NNI-tree-templates.trees: 8-taxon and 16-taxon tree templates we used to simulate trees in NNI tests.
16-taxa.trees: 8-taxon and 16-taxon tree templates we used to simulate trees in all other tests.
4-taxa-tree-simulate.ipynb: Simulate 4-taxon trees and 4-taxon network in bipartition format. Writes simulated trees into csv files.
8-16-trees-simulate.ipynb: Simulate 8-taxon and 16-taxon trees in bipartition format. Writes simulated trees into csv or jld files.
all-taxa-check.ipynb: Test repeating K-means and GMM on trees with all taxon number. Writes the clustering results into csv files.
baobabs-test.ipynb: Test K-means and hierarchical clustering on Baobabs dataset.
bipartition-embedding-julia.ipynb: Transform trees from Newick format to bipartition format. Writes trees into csv files.
bipartition-to-tree.ipynb: Calculate the mean tree of the cluster. Transforms 4-taxon trees in bipartition fromat to unrooted trees.
clustering-julia.ipynb: Check if models work in Julia. Implements k-means, GMM, and DBSCAN.
dog-data-test.ipynb(Deprecated): Test K-means on Canis dataset.
hierarchical-clustering.ipynb: Implement and tests hierarchical clustering.
imbalance-and-comparison.ipynb:Test split-weight embedding on imbalanced dataset, compare it with RF distance in terms of running time, memory cost, and accuracy.
nni-move-check.ipynb: Test K-means and hierarchical clustering on trees with 0-5 NNIs.
number-to-name.ipynb(Deprecated): Change names of taxa from numbers to Canis species.
random-sample-tree.ipynb: Randomly choose 15 8-taxon trees and 15 16 taxon trees.
tree-investigation.ipynb: Investigate the visualization of the 16-taxon trees to determine if they are indeed separate clusters.
bipartition-embedding.ipynb: Transform trees from Newick format into bipartition format using the same algorithm in bipartition-embedding-julia.ipynb. Also check the performance of the algorithm.
clustering-visualize.ipynb*: Test models (K-mean, GMM, and spectral clustering) and dimensionality reduction algorithms (PCA and t-SNE) for visulazation.
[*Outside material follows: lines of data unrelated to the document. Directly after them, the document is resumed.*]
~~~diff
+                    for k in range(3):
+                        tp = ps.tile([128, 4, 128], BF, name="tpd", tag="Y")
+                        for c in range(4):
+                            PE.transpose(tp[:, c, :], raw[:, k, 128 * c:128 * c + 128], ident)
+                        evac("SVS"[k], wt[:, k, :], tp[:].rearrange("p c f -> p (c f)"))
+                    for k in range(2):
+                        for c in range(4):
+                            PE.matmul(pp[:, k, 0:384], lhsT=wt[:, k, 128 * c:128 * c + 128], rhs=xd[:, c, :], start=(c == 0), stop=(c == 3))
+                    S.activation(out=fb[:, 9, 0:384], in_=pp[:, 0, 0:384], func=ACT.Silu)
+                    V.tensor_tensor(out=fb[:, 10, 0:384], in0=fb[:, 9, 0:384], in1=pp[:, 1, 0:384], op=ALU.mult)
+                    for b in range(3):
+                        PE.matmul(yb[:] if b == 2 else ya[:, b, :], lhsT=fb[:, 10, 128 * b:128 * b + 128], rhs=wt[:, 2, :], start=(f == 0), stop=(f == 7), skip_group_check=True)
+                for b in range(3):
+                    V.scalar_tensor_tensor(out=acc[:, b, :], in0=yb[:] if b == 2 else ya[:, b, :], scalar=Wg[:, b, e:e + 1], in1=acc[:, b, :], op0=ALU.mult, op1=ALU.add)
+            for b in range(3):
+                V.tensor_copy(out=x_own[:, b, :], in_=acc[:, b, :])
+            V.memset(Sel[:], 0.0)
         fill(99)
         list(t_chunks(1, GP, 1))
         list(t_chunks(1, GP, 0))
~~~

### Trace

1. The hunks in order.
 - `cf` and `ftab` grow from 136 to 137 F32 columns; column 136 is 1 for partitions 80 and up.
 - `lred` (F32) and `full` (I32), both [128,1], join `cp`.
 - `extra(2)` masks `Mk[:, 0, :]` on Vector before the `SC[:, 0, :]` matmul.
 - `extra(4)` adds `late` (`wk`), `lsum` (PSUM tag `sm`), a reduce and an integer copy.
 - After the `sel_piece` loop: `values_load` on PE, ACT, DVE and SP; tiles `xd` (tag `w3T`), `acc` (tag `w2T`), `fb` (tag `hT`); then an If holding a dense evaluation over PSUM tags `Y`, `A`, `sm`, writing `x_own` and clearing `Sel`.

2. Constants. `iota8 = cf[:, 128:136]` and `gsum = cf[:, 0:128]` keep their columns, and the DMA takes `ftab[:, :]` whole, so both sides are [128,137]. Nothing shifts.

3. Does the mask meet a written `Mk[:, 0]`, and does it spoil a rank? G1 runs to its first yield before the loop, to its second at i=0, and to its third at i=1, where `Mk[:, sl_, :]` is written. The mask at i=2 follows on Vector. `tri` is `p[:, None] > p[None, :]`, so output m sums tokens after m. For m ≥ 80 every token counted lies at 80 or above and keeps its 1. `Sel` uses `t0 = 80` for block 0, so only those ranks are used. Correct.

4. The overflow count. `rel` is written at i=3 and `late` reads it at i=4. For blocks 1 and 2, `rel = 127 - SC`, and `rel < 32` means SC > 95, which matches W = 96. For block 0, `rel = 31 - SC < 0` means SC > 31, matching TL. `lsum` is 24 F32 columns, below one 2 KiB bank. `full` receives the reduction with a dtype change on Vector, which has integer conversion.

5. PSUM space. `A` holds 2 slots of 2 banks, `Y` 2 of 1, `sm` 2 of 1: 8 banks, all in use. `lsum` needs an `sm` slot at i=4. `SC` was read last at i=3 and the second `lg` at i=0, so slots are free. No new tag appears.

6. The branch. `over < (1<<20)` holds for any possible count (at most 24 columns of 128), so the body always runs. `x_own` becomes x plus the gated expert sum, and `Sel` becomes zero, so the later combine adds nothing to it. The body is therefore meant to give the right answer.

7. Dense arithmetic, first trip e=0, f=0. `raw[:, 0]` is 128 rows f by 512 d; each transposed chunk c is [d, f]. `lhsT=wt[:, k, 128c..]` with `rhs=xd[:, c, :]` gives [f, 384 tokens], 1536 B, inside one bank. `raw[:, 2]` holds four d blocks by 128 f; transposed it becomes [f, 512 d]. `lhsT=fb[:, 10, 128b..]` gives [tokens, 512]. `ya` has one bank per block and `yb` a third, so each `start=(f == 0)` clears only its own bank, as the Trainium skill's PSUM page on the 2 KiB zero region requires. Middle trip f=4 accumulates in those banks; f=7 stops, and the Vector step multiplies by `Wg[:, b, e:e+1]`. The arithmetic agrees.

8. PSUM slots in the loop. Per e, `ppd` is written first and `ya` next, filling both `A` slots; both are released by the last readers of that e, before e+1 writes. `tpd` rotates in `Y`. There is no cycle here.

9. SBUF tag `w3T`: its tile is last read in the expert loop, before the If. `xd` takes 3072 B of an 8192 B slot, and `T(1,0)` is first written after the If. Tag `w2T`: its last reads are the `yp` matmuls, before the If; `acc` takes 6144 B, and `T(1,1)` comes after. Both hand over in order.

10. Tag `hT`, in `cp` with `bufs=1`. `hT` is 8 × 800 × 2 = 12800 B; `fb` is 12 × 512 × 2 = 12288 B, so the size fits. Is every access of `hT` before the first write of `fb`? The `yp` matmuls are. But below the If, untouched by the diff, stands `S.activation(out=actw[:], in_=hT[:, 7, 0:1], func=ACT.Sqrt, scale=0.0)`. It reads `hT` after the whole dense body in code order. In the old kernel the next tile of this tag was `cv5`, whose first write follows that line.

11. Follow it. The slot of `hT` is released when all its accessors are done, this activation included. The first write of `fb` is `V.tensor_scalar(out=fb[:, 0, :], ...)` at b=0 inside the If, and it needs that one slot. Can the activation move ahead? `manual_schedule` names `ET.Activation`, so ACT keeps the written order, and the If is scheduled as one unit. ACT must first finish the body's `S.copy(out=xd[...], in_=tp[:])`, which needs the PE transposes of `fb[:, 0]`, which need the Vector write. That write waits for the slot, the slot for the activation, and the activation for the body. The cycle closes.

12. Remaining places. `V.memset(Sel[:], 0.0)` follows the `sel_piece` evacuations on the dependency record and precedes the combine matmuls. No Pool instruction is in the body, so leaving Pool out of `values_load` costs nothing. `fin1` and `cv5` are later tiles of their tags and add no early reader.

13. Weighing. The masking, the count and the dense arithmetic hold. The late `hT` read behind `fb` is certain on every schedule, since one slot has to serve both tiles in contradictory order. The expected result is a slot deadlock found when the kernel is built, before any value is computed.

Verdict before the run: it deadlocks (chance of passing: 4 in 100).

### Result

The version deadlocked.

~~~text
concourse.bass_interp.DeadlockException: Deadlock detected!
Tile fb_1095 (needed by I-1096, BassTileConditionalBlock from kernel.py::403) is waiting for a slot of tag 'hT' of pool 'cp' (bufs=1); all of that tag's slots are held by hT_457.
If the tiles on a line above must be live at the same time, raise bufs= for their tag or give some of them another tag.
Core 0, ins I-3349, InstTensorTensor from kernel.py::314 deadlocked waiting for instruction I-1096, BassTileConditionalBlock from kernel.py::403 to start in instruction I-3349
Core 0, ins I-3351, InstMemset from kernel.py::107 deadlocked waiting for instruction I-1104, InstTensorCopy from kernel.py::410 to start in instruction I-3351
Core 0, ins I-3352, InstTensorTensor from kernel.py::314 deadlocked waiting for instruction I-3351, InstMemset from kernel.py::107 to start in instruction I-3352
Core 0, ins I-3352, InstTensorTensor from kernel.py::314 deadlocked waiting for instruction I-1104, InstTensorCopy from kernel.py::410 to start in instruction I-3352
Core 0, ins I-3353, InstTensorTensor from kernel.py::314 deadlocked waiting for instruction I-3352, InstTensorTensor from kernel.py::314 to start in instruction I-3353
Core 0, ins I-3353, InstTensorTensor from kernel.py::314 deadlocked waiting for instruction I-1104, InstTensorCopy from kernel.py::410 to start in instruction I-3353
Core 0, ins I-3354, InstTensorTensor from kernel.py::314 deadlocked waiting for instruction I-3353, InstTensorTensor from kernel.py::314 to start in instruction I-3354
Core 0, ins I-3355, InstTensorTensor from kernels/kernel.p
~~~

clutering-check-python.ipynb: Check performance of models (K-mean, GMM, and spectral clustering)
data-clean.ipynb(Deprecated): Change names of taxa from Canis species to numbers.
final-figure.ipynb: Plot all the figures in the paper.
hc-nni-heatmap.ipynb: Visualize the results of hierarchical clustering and NNI tests.
plot-heatmap.ipynb: Visualize the results of K-means and GMM.
print-bipartition.ipynb: Transform trees from Newick format to bipartition format. Writes trees into csv files.
reroot-tree.R: Reroot trees from Canis and Baobabs datasets.